High school shouldn't be about training for a job that only a fraction of the students will eventually do. If businesses can't survive without IT, then they hire people who are specially trained in IT - a HS course won't be train people enough to solve any hard IT problems anyway.
People will figure out IT training is important, when they realize that they can't make stupid statement like "IT training" as if it means something.
What even IS I.T.?
Are you talking about server management? Network Managment? DevOps? What skill sets do you need?
It's like saying we need more brain surgeons, so we need MOAR BIOLOGY TRAINING!
MBAs, or people in general, will never appreciate just how complex some work can be, because of Dunning-Kruger. They don't know or understand how complex IT is, therefore they are unable to *appreciate* how complex IT is. Just like they are unable to appreciate anything else that is complicated, whether it's medicine, physics, etc.

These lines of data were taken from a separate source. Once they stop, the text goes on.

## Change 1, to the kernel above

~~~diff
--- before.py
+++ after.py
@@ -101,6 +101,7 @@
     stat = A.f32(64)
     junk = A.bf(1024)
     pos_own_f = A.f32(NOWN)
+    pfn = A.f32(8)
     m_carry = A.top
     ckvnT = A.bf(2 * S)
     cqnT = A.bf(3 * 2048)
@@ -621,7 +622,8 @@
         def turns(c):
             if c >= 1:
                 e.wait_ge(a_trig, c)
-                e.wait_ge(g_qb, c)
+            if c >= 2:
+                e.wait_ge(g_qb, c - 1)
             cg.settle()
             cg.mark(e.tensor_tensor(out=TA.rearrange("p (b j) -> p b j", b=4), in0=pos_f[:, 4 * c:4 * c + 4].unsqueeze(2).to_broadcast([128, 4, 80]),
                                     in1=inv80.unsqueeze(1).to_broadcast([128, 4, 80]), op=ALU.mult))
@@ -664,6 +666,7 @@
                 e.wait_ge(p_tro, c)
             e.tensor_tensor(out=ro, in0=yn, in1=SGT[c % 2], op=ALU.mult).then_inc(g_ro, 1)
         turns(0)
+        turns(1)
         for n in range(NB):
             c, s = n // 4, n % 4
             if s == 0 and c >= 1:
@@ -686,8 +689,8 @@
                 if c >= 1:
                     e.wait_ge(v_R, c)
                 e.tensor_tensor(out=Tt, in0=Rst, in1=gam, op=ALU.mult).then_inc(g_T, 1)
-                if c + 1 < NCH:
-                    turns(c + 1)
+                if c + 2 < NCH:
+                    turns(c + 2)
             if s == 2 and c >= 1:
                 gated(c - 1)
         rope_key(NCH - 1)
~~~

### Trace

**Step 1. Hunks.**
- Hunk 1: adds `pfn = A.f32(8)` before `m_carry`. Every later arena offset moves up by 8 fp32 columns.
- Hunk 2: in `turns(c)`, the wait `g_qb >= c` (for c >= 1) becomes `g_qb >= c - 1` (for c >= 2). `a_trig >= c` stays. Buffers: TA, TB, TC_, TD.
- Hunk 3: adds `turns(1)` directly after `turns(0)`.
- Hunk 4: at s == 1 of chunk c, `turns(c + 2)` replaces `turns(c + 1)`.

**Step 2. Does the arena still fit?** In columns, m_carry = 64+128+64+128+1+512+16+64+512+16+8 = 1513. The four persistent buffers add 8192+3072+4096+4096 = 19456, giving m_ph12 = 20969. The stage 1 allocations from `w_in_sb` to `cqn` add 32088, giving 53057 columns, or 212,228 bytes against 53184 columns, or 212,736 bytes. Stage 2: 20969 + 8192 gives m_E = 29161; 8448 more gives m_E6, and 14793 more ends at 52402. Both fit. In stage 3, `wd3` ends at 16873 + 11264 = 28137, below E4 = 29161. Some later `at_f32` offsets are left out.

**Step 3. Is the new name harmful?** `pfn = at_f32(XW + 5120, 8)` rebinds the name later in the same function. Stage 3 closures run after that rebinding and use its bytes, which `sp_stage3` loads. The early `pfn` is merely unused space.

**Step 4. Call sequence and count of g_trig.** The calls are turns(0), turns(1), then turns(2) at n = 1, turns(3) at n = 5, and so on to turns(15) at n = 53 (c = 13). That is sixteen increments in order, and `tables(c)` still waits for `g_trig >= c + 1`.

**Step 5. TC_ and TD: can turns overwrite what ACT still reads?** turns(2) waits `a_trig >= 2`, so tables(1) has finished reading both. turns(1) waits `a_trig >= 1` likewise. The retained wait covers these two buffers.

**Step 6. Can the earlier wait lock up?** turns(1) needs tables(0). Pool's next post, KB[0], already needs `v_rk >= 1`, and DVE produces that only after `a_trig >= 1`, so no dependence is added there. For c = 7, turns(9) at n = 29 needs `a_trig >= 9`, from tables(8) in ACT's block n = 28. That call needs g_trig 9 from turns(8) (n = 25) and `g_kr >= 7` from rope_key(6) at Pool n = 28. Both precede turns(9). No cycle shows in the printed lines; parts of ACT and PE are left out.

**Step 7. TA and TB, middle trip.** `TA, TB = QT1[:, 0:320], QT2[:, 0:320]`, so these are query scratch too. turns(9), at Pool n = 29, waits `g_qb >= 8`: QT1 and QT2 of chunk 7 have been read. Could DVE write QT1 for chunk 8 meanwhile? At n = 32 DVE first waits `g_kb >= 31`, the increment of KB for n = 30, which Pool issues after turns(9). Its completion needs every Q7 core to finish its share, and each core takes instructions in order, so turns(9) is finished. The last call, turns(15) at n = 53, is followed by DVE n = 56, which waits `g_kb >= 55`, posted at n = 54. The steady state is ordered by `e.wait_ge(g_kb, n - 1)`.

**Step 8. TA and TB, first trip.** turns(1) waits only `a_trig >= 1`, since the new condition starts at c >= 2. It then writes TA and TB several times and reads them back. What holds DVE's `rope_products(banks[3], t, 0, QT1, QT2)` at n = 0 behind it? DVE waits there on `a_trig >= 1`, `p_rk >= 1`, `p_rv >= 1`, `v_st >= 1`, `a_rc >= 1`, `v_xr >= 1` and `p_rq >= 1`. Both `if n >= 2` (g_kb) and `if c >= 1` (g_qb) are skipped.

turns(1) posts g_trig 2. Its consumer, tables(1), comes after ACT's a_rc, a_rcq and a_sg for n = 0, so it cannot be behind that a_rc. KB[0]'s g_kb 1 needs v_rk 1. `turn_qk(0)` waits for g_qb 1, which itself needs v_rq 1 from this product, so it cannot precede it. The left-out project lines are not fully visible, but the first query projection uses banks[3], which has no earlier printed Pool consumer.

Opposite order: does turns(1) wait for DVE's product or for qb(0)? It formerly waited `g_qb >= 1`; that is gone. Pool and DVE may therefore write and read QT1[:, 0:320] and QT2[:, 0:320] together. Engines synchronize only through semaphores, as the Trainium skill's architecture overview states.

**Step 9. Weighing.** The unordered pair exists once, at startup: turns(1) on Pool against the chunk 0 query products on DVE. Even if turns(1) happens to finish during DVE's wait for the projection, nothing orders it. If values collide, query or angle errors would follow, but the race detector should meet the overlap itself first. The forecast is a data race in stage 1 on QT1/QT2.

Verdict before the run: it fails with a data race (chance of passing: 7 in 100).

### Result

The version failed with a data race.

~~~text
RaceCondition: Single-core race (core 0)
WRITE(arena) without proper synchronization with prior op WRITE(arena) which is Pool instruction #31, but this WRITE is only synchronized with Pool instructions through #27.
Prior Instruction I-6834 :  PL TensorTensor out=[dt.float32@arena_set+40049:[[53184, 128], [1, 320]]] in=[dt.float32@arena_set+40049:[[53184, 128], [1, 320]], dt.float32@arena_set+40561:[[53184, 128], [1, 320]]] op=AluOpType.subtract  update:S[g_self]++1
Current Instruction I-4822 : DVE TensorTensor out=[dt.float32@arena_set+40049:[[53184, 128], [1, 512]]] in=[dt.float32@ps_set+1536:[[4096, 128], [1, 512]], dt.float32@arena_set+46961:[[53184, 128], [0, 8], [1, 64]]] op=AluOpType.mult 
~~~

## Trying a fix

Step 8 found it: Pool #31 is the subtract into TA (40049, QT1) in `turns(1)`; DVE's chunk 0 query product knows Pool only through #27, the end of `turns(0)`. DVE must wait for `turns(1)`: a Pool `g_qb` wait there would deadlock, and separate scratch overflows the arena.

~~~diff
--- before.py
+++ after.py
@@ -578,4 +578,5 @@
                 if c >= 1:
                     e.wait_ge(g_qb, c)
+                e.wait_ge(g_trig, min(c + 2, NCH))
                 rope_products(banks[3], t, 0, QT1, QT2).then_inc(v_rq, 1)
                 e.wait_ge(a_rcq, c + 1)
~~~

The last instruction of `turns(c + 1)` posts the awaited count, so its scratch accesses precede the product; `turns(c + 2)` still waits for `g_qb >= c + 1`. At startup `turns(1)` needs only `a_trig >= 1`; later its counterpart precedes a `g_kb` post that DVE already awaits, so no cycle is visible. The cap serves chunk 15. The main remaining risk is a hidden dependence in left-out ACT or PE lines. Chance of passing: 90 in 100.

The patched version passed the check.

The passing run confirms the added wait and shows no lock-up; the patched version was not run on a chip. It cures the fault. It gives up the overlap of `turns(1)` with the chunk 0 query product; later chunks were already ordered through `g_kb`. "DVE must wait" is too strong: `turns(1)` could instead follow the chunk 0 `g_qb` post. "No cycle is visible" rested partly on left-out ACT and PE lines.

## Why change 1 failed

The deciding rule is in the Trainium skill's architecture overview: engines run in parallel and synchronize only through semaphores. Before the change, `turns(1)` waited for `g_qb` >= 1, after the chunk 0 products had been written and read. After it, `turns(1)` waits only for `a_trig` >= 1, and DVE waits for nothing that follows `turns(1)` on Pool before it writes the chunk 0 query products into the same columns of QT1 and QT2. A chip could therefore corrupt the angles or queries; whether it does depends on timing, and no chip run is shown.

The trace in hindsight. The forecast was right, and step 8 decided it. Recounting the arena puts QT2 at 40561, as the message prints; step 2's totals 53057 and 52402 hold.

If they're contractually bound to deliver that sort of uptime, and their system isn't designed to tolerate these kind of failures, they deserve to fail.
The company’s Nexus 3000 switches began to fail after trying to improperly process a routine computer-to-computer command, and because Cisco keeps its code private, Peak Web couldn’t figure out why.
...
Finally, late in October, came the 10 hours of darkness. Three people familiar with Peak Web’s operations say the lengthy outage gave the company time to deduce that the troublesome command was reducing the switches’ available memory and causing them to crash. The company alerted Cisco.
So they ended up black-box debugging the vendor's own problem for them. I wish I could say I am unfamiliar with that...
Most likely it never touched systems and was put in by some sales shmuck or bean pusher after everything on the RFP response was reviewed and engineering told them not to. Someone asked for 99.995% uptime (26min and a change; there is one more 9 than you put in), sales decided that planned outages and packet loss don't count in, hilarity ensues.